Lumbar spine (lower back)
The vertebrae are large as they have to carry a lot of weight. Strong muscles are attached from all sides which help to move the whole trunk of the body and keep it upright when walking. The pedicles (connections between vertebral body and facet joints are also large. Modern surgical fusion techniques often involve the insertion of screws from the back of the spine through these pedicles into the vertebral body. Because of the weight of the upper body resting on the lumbar spine, this part is particularly prone to wear and tear.

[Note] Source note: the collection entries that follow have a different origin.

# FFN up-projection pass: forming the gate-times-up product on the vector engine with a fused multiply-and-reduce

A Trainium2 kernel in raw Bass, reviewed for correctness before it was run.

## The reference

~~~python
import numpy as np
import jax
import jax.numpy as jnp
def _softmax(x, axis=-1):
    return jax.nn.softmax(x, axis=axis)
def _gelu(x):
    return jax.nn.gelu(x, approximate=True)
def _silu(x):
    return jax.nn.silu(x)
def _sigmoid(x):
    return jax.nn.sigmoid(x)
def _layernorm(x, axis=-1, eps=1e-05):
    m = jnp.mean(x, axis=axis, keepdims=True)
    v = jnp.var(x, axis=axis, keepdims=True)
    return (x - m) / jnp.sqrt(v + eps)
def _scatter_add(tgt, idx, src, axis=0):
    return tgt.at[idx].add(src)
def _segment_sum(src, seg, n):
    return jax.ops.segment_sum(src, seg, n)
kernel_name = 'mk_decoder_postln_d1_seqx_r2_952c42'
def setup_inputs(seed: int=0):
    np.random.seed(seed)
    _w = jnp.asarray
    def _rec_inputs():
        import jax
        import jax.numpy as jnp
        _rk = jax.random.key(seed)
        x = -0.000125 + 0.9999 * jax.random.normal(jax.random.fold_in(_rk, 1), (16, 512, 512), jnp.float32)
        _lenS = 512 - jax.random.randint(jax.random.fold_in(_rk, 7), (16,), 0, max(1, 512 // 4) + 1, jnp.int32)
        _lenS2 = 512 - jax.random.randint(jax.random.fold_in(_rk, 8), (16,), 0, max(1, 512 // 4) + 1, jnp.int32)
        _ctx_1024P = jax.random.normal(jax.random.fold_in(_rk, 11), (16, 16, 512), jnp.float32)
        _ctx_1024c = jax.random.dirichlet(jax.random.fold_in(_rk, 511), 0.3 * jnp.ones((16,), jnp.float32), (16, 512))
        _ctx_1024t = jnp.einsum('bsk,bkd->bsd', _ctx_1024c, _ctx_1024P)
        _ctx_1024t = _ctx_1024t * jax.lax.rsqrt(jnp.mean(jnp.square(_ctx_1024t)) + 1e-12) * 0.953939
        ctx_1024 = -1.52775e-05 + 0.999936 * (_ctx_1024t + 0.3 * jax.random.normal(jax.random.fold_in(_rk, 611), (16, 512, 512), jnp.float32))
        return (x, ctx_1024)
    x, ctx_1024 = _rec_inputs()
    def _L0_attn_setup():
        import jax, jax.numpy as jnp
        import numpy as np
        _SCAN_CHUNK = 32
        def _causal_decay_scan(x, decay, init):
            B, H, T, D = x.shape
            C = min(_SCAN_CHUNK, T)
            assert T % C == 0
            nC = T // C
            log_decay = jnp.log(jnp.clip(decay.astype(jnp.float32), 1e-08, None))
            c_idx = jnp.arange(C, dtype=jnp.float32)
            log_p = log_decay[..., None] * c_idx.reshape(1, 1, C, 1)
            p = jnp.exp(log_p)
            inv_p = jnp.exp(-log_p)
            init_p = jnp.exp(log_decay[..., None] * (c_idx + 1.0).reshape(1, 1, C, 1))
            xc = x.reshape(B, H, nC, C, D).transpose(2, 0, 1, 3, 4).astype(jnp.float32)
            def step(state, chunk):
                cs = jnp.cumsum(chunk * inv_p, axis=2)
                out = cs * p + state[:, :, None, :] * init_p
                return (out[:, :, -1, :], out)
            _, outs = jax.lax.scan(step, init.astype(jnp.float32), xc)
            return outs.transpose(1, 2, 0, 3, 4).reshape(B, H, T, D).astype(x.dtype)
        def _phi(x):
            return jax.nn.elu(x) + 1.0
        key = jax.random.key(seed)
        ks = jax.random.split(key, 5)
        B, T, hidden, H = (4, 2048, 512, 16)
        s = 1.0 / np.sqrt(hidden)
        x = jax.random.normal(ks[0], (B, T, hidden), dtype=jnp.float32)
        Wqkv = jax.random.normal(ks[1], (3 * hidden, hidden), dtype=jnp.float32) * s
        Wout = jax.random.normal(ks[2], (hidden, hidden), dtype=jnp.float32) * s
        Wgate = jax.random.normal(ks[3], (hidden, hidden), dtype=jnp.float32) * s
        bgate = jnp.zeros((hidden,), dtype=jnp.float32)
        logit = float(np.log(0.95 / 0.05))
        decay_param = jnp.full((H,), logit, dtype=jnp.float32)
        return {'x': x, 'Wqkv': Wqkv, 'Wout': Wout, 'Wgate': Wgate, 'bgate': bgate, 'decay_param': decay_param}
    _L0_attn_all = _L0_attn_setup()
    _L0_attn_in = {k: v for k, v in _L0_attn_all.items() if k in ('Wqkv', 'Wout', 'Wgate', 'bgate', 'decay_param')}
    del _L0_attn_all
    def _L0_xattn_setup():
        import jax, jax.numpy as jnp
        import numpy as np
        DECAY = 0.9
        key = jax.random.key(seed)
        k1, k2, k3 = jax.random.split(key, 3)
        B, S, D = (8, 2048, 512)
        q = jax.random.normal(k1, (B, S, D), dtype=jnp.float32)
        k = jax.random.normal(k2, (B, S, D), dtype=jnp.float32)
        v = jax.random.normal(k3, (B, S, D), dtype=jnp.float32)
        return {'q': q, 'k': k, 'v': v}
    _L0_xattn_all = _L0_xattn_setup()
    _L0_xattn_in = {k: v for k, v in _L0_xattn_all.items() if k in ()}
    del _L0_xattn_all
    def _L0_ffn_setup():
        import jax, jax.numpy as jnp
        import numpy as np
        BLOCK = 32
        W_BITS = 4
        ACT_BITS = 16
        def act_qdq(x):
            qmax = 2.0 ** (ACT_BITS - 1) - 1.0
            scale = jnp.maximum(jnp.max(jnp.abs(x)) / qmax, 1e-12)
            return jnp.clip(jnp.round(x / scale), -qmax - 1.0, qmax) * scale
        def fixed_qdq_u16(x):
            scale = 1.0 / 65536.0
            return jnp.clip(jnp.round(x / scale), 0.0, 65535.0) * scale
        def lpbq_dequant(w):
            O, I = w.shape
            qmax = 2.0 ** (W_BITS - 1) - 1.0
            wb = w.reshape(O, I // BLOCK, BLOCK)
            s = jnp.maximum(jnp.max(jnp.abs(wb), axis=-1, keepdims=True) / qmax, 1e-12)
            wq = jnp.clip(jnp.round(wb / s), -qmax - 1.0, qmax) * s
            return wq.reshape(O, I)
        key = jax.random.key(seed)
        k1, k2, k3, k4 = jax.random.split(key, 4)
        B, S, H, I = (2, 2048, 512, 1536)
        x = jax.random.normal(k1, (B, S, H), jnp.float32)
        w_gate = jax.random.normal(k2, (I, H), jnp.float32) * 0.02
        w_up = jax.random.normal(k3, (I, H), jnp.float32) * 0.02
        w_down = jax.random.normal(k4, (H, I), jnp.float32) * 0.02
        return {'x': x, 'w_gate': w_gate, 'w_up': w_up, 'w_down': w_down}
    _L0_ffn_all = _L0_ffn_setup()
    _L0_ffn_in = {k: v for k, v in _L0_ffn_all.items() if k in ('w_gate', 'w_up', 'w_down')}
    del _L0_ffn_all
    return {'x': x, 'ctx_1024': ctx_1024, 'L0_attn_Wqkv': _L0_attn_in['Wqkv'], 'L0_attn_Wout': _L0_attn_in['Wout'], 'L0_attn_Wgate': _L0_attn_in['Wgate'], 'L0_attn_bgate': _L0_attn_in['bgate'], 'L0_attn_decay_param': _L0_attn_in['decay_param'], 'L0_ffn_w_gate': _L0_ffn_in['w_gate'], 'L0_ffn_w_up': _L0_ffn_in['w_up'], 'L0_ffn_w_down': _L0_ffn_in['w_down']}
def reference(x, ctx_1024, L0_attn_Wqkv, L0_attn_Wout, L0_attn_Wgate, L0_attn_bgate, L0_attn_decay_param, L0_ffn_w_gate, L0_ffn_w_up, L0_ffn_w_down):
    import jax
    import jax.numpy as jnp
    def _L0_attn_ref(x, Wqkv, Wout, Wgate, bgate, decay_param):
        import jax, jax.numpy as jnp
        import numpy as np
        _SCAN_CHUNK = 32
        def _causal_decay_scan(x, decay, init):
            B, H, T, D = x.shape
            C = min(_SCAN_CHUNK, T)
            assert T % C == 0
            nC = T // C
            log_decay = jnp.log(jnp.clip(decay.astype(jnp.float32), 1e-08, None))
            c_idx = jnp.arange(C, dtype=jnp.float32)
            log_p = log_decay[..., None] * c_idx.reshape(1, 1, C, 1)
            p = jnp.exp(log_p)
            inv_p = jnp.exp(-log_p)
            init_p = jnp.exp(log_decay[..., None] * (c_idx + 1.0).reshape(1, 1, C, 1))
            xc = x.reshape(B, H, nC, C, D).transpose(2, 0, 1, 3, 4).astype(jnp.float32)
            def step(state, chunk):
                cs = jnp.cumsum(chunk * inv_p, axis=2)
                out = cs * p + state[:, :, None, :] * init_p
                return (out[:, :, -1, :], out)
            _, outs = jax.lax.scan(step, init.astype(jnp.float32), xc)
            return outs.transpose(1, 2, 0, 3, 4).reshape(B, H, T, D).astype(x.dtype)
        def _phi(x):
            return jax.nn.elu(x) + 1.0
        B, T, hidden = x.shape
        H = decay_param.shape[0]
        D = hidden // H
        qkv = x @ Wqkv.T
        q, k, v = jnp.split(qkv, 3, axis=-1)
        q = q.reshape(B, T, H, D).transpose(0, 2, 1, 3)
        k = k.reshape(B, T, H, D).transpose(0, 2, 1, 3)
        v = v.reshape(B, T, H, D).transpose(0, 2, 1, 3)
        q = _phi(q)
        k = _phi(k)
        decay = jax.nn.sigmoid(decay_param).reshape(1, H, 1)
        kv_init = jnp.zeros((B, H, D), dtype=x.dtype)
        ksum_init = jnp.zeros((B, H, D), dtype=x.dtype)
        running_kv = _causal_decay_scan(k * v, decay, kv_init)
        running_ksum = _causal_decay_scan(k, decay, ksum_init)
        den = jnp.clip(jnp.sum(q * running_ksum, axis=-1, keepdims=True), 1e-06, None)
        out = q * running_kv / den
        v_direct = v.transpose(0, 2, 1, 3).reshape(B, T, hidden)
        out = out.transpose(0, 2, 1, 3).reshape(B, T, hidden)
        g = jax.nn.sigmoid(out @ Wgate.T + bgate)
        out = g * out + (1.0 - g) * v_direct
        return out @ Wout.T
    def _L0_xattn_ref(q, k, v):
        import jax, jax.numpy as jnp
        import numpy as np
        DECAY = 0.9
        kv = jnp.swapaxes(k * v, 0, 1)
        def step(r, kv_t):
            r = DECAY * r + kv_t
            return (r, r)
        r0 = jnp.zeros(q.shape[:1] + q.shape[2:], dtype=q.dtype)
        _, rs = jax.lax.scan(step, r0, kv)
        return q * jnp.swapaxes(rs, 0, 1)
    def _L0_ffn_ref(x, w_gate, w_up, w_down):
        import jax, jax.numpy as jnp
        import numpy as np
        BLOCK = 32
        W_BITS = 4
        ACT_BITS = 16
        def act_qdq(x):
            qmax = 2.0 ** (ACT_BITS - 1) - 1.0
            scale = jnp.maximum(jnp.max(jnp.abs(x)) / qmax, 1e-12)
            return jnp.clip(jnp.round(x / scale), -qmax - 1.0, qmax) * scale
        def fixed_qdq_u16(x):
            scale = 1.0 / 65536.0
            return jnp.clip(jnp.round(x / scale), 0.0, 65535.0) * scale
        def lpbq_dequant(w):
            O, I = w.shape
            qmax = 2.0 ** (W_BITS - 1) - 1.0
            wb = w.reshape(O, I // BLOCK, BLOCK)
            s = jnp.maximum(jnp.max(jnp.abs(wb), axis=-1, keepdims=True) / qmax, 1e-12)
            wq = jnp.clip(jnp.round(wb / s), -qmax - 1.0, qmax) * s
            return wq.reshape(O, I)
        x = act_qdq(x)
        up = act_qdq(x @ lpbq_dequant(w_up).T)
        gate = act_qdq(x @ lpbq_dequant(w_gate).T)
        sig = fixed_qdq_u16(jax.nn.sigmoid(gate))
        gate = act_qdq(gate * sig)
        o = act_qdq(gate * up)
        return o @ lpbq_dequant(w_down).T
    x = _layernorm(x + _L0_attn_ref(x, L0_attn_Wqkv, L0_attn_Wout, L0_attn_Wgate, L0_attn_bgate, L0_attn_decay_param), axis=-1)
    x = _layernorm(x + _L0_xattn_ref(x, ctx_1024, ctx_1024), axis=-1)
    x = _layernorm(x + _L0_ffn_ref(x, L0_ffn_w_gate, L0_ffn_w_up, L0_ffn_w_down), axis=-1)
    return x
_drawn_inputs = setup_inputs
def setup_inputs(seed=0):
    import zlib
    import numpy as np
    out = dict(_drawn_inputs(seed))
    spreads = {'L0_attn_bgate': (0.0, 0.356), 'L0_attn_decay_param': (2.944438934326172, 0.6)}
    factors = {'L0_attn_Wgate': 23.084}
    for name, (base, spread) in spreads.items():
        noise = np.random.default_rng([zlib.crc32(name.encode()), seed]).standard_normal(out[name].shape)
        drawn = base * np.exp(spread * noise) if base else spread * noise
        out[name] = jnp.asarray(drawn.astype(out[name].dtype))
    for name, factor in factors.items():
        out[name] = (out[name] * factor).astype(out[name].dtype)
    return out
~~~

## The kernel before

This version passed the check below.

Intervertebral disc (‘disc’)
Discs consist of a fibrous ring (annulus fibrous) and a soft, jelly-like core (nucleus pulposus). The outer fibres are connected to the bone (vertebra) above and below and hold the disc together. The inner core is made of special cartilage cells and has a very poor blood supply. The disc acts like a cushion or shock-absorber between the vertebrae. This allows the spine to move in all directions. A disc protrusion (slipped disc) is usually caused by a rupture of the ring and the jelly protruding into the canal causing pressure on a nearby nerve.
Muscles and Ligaments
The spine is the central support structure of the body. It has to be strong and rigid but at the same time able to move in all direction. Many ligaments (band like structures) connect various parts of the vertebra to others. They dampen down movement, support muscles and give the spine a firm but flexible structure. The first two vertebrae in the neck (Atlas and Axis) are hold in position by very strong and important ligaments. Injury of these ligaments because of accident or certain medical conditions (rheumatoid arthritis, infections like TB) can cause instability leading to potentially disabling or life threatening pressure on the spinal cord. The muscles in the spine are in a complex arrangement in particular in the neck. They are responsible to move the neck in all directions. Important is especially the co-ordination between the muscles. Following injury or surgery the muscles can cause pain by going into spasm. Improving strength and co-ordination of spine muscles is an important part of physiotherapy. There are many muscles which connect to the spine but their main action is to move other parts of the skeleton, most importantly the head and upper and lower limbs. The neck muscles are connected to the back of the neck and patients with neck pain caused by muscle spasm often experience headache, starting in the back of the head and then going to the front.
Spinal cord and Nerves
The spinal cord runs leaves the head through an opening in the base (foramen magnum – Latin for big hole). It runs down the spinal canal (see above). The spinal cord usually ends at the level of the lower thoracic / upper lumbar spine. The end is called conus medularis. From this point only nerve rootlets run in the canal until they exit. This part from the conus to the lowest part of the spine (sacrum) is called cauda equina (Latin for horse tail). It contains the nerves to the legs and feet as well as the muscles controlling bowel and bladder emptying. Compression of these nerves, for example by a large slipped disc, can cause the so-called cauda equina syndrome which is an emergency requiring urgent surgery. A lumbar puncture can only be done safely in the lower back as there is danger to injure the spinal cord if done above the conus.
Within the spinal cord, the nerve bundles (called tracts) for muscle supply (motor tracts) and various types of sensation like pain, temperature, joint position, pin prick (sensory tracts) run separately. Injury to different parts of the spinal cord can therefore lead to different clinical pictures. A complete injury to the spinal cord will lead to complete paralysis and no sensation below the level of injury. The nerves and spinal cord are within a sac (dural sac). This sac is filled with cerebrospinal fluid (CSF) which looks like water. The CSF flows freely between the brain and spine. A adult brain produces around 500ml (1pint) of CSF per day which is then reabsorbed again.